Written by Heather Claycomb FPRINZ, Director of HMC Communications
PRINZ conference was full of ‘golden nuggets’ – gems of information that will have a positive effect on my professional effectiveness as I implement them.
Here are just a few:
Sending out media releases with great visuals is non-negotiable
In the ‘Reframing Media Relations’ panel discussion, Trish Sherson talked about how often she is framing client stories around a great photo. In fact she often uses a visual to determine exactly how to write a news story.
Her implication was that if you are sending out media releases without great visuals, you are mad. The days of writing up a news release and then trying to figure out how you can rustle up a photo quickly (which ends up being of the back of people’s heads and 100kb) are well and truly gone.

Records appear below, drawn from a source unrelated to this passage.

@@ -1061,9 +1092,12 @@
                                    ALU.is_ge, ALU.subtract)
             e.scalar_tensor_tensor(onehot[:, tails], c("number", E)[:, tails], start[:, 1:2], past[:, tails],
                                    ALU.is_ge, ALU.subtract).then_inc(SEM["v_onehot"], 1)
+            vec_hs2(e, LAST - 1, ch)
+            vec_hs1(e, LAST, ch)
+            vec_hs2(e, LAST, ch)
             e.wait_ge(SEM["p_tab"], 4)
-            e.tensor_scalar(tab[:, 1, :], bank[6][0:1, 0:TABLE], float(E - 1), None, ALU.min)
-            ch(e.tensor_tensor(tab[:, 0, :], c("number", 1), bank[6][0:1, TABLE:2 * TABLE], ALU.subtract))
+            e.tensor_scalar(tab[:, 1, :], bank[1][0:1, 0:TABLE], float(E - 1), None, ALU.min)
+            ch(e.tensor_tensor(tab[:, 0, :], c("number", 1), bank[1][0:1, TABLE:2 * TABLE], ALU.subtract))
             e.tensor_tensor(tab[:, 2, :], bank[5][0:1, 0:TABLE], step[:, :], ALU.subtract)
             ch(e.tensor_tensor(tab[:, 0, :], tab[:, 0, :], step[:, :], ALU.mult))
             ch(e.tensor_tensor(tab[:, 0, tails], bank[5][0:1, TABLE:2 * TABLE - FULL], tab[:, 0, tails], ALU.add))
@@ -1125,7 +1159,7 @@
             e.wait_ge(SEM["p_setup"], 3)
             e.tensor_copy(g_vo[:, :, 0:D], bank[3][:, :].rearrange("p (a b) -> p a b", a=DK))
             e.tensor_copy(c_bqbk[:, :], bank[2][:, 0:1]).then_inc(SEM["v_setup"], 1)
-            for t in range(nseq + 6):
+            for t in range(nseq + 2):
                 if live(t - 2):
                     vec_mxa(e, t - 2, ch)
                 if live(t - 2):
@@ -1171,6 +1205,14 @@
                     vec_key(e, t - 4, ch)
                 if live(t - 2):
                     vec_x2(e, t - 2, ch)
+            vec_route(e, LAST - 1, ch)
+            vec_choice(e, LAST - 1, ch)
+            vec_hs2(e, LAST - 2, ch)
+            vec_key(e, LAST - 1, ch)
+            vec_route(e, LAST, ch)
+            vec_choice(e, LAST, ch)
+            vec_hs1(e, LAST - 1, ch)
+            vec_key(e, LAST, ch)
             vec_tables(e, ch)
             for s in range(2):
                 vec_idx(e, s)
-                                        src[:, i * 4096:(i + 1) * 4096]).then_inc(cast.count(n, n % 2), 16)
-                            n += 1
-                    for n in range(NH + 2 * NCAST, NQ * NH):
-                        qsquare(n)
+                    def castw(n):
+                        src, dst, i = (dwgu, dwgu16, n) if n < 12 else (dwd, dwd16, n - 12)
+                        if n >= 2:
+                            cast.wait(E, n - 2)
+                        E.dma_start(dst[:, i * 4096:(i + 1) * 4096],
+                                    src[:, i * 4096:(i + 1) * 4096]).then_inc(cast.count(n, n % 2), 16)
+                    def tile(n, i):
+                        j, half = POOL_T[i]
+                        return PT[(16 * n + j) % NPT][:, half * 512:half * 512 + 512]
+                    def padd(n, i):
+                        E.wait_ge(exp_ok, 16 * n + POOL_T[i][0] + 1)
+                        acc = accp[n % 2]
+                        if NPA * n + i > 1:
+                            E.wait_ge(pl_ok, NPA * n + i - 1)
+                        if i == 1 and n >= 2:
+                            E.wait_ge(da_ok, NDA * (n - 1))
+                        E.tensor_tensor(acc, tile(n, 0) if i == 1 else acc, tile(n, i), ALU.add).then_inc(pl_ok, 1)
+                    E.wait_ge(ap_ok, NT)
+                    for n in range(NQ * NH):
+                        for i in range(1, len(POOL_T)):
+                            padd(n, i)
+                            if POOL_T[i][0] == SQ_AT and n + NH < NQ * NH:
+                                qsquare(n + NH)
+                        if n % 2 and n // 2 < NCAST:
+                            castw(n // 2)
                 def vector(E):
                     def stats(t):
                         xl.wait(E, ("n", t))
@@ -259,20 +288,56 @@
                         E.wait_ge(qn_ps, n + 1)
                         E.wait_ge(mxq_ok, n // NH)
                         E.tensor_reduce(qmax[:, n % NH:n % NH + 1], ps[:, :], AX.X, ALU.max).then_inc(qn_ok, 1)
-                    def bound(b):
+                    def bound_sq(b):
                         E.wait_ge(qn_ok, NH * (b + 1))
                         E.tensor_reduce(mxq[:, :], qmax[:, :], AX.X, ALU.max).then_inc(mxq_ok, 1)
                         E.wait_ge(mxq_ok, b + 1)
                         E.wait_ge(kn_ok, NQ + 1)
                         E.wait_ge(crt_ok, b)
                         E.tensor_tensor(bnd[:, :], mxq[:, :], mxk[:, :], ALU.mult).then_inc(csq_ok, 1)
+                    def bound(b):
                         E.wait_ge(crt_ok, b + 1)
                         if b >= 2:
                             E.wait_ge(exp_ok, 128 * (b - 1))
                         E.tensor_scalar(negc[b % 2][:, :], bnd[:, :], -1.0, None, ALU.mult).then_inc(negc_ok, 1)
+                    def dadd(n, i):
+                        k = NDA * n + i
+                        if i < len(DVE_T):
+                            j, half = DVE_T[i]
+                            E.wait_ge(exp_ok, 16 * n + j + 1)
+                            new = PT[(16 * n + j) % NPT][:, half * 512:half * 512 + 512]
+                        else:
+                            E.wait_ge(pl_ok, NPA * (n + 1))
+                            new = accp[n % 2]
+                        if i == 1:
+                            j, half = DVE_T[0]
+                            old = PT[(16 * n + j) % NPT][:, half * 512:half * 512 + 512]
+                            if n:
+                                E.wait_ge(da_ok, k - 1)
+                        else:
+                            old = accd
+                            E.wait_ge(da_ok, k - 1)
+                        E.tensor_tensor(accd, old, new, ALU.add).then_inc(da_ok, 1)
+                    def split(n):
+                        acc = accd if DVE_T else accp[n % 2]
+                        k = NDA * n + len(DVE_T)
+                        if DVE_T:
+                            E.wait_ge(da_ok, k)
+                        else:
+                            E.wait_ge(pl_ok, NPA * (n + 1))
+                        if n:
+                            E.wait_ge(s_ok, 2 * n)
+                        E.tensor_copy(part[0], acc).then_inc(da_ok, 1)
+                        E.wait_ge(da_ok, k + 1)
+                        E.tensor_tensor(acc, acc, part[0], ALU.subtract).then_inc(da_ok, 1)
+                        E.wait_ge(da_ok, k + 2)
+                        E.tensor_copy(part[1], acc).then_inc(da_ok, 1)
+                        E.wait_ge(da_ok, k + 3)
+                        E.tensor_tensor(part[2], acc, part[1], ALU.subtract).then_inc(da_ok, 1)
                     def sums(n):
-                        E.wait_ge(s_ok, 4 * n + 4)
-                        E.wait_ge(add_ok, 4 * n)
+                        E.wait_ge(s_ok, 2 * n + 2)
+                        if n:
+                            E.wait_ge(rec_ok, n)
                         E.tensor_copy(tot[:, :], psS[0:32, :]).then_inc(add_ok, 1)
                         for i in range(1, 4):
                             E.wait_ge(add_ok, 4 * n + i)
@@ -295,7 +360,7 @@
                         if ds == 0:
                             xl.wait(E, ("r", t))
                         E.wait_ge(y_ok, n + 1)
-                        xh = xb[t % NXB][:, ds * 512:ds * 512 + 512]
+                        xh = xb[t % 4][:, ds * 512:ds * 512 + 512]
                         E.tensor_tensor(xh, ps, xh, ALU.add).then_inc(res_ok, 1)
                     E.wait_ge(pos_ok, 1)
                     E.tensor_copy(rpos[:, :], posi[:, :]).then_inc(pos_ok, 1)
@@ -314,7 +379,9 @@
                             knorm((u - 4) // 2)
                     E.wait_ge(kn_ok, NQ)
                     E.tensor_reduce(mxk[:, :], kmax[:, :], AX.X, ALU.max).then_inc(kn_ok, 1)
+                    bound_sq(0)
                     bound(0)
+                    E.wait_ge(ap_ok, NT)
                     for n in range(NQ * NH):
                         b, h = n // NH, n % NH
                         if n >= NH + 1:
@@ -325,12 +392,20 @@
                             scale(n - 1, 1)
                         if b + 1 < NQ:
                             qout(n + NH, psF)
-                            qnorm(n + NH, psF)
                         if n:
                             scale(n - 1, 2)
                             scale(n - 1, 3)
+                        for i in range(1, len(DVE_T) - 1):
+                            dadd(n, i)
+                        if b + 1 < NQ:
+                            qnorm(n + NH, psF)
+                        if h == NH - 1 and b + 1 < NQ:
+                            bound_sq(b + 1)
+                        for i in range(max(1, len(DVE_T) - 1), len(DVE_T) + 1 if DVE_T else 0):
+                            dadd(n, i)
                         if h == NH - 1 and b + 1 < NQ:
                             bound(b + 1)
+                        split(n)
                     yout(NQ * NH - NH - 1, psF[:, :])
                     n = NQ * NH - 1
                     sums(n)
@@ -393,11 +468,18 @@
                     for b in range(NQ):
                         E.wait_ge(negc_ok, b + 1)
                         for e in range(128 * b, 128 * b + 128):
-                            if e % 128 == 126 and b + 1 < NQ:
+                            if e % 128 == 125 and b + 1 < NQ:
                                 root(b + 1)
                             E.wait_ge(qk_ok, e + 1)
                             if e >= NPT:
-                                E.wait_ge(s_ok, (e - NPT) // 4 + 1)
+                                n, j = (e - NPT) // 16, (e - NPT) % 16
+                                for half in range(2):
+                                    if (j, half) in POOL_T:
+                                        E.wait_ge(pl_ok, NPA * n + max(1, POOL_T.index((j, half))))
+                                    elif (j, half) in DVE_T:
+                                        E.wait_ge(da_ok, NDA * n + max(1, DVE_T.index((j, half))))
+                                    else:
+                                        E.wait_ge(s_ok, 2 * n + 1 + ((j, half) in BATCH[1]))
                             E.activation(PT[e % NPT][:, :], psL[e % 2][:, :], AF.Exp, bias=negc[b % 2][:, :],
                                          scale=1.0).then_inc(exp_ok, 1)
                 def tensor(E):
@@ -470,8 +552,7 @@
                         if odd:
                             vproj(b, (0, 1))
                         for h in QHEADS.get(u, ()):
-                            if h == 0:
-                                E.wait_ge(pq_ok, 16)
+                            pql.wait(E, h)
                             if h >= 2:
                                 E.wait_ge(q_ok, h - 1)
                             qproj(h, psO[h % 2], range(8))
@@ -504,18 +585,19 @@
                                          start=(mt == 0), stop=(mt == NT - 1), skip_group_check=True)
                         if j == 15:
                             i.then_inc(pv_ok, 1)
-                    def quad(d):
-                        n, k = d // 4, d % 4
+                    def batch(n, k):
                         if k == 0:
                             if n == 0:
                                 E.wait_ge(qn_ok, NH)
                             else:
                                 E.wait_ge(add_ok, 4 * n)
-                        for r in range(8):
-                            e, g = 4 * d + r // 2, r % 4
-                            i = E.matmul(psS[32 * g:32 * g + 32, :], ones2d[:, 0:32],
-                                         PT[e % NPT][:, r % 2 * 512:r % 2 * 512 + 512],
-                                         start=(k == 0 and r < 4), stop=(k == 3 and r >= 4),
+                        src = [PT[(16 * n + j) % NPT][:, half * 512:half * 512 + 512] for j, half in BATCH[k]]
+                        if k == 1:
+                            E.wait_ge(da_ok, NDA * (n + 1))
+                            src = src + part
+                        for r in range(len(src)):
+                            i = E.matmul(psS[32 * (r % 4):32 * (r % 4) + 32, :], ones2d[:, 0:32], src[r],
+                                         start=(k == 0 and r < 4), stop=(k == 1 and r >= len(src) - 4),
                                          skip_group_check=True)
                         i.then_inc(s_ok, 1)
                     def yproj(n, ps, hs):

Getting a great visual – photo, video or infographic – needs to be as important as the news story itself.
Make it shareable or don’t bother
Richard Spencer of Two Social shared a surprising statistic: Facebook now limits your organic reach to 6%. This means only 6% of the people who like your company page will see your post if no one likes or shares that post. This means if you aren’t posting shareable, engaging and consumable content you are wasting your time!
This is a lesson that goes well beyond Facebook – it’s applicable to every social media channel. But more than that, it’s applicable to just about every piece of content PRs create. We are immersed in a ‘clickable’ society.
If your messages aren’t honed, interesting and engaging – whether it’s a staff newsletter story, Tweet or media release – you won’t achieve your communications objectives at the end of the day.
Your ‘good news story’ requires more commentary and balance
Opening speaker, Gavin Ellis, talked about how journalists have very little time for research and, in fact, 50% of news content can be traced back to press release. It’s common for releases to be printed verbatim without checks and balances, which puts more onus on our profession to get it right.
Gavin went so far as to suggest that the news stories we generate should provide contextualised background and multiple quotes from supporting sources. And . . . . (are you sitting down?), he even suggested this new media landscape might require PRs to report alternative viewpoints to those of our company/client. I have to admit, I’m still digesting that one! But it’s food for thought.